■ Problem requirements: Lines holding the string "reads": copy each one from the listing below.

■ Supplied data:
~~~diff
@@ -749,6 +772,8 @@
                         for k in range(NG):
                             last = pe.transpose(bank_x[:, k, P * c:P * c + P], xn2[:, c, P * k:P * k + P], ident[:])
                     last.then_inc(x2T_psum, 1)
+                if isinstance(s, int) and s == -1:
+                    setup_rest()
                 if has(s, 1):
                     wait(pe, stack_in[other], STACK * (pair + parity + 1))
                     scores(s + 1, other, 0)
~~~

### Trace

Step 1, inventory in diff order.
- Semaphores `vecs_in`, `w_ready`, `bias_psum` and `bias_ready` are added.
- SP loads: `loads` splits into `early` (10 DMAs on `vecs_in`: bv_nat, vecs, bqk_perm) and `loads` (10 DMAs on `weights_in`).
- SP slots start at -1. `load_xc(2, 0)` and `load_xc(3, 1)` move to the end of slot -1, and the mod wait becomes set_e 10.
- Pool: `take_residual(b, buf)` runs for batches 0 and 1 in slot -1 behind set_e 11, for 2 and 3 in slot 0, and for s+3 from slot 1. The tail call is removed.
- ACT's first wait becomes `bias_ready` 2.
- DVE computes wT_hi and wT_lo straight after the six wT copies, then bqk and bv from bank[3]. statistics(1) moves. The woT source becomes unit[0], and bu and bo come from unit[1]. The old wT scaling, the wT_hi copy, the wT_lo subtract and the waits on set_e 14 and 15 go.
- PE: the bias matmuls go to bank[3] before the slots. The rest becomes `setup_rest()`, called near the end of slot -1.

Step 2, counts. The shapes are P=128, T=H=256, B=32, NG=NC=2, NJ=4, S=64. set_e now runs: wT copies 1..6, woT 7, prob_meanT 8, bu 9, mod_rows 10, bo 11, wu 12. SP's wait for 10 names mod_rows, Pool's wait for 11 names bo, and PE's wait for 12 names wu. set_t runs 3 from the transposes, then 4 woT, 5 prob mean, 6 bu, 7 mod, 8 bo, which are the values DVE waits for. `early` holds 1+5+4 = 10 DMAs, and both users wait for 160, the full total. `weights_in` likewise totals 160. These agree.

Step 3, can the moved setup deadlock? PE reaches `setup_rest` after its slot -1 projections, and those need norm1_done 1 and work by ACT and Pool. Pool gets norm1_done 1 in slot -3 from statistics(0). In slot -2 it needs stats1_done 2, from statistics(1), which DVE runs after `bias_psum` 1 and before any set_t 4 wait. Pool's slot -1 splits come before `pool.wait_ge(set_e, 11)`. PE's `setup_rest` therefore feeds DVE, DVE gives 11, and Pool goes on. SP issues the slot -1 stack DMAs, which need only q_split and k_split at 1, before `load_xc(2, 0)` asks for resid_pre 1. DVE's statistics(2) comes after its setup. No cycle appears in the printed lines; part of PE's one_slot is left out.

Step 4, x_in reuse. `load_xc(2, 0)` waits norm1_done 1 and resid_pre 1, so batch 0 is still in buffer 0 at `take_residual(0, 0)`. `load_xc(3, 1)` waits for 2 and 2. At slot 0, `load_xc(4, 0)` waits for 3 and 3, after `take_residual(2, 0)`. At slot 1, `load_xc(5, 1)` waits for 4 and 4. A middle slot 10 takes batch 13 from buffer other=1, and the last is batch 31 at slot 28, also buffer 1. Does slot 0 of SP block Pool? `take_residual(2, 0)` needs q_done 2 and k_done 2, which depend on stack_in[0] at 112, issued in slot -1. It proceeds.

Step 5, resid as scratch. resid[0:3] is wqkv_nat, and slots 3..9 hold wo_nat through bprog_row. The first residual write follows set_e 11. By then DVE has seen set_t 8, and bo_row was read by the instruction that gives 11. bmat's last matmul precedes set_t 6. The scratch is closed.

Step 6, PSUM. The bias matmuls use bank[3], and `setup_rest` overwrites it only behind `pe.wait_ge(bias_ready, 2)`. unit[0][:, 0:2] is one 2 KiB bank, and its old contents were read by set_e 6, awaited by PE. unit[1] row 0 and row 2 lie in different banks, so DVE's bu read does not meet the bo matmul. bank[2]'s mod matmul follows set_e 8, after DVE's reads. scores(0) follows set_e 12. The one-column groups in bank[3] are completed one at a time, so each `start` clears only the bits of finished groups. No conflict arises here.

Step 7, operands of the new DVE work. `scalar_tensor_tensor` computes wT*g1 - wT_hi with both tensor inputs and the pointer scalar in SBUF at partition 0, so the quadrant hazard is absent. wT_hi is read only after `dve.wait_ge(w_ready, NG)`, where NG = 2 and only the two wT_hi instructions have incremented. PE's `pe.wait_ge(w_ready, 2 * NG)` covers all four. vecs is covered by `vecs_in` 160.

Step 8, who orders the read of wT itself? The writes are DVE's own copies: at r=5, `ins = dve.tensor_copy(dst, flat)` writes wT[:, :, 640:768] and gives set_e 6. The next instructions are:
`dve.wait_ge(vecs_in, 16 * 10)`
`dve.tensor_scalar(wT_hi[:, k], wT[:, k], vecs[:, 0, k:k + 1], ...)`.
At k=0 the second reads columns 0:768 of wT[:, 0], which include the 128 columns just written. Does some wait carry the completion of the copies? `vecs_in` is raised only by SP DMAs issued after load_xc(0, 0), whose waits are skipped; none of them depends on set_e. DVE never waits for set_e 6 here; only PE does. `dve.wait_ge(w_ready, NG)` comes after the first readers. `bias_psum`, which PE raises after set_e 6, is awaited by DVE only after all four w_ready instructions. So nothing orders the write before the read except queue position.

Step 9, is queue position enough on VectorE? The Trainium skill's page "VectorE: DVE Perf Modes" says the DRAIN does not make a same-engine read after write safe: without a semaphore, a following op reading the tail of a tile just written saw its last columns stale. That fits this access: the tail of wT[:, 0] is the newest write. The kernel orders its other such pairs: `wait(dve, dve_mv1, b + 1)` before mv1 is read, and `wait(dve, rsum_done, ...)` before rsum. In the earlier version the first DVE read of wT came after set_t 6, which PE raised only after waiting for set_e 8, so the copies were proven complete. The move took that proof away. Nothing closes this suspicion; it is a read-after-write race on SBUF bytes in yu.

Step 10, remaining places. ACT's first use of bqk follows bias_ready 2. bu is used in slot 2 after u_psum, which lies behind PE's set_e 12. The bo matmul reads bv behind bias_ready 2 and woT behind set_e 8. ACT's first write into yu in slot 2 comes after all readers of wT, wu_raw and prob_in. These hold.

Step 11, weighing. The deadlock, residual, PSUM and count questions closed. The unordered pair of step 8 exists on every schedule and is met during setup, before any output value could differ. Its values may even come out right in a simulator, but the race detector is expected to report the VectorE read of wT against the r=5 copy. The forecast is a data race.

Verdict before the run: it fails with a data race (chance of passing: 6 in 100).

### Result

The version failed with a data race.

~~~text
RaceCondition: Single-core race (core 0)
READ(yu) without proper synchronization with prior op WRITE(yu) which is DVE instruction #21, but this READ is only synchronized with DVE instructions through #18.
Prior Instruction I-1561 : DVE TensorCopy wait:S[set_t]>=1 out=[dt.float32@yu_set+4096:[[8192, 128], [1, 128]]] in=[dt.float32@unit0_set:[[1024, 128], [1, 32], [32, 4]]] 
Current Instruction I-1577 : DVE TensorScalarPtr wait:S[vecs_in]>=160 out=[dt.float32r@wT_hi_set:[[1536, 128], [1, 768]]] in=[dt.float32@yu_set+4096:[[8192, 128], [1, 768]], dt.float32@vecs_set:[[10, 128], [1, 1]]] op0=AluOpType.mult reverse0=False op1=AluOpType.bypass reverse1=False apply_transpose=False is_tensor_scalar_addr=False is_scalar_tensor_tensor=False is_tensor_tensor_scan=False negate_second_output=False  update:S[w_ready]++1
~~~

■ Exercise result:
Step 6, PSUM. The bias matmuls use bank[3], and `setup_rest` overwrites it only behind `pe.wait_ge(bias_ready, 2)`. unit[0][:, 0:2] is one 2 KiB bank, and its old contents were read by set_e 6, awaited by PE. unit[1] row 0 and row 2 lie in different banks, so DVE's bu read does not meet the bo matmul. bank[2]'s mod matmul follows set_e 8, after DVE's reads. scores(0) follows set_e 12. The one-column groups in bank[3] are completed one at a time, so each `start` clears only the bits of finished groups. No conflict arises here.
At k=0 the second reads columns 0:768 of wT[:, 0], which include the 128 columns just written. Does some wait carry the completion of the copies? `vecs_in` is raised only by SP DMAs issued after load_xc(0, 0), whose waits are skipped; none of them depends on set_e. DVE never waits for set_e 6 here; only PE does. `dve.wait_ge(w_ready, NG)` comes after the first readers. `bias_psum`, which PE raises after set_e 6, is awaited by DVE only after all four w_ready instructions. So nothing orders the write before the read except queue position.
Step 10, remaining places. ACT's first use of bqk follows bias_ready 2. bu is used in slot 2 after u_psum, which lies behind PE's set_e 12. The bo matmul reads bv behind bias_ready 2 and woT behind set_e 8. ACT's first write into yu in slot 2 comes after all readers of wT, wu_raw and prob_in. These hold.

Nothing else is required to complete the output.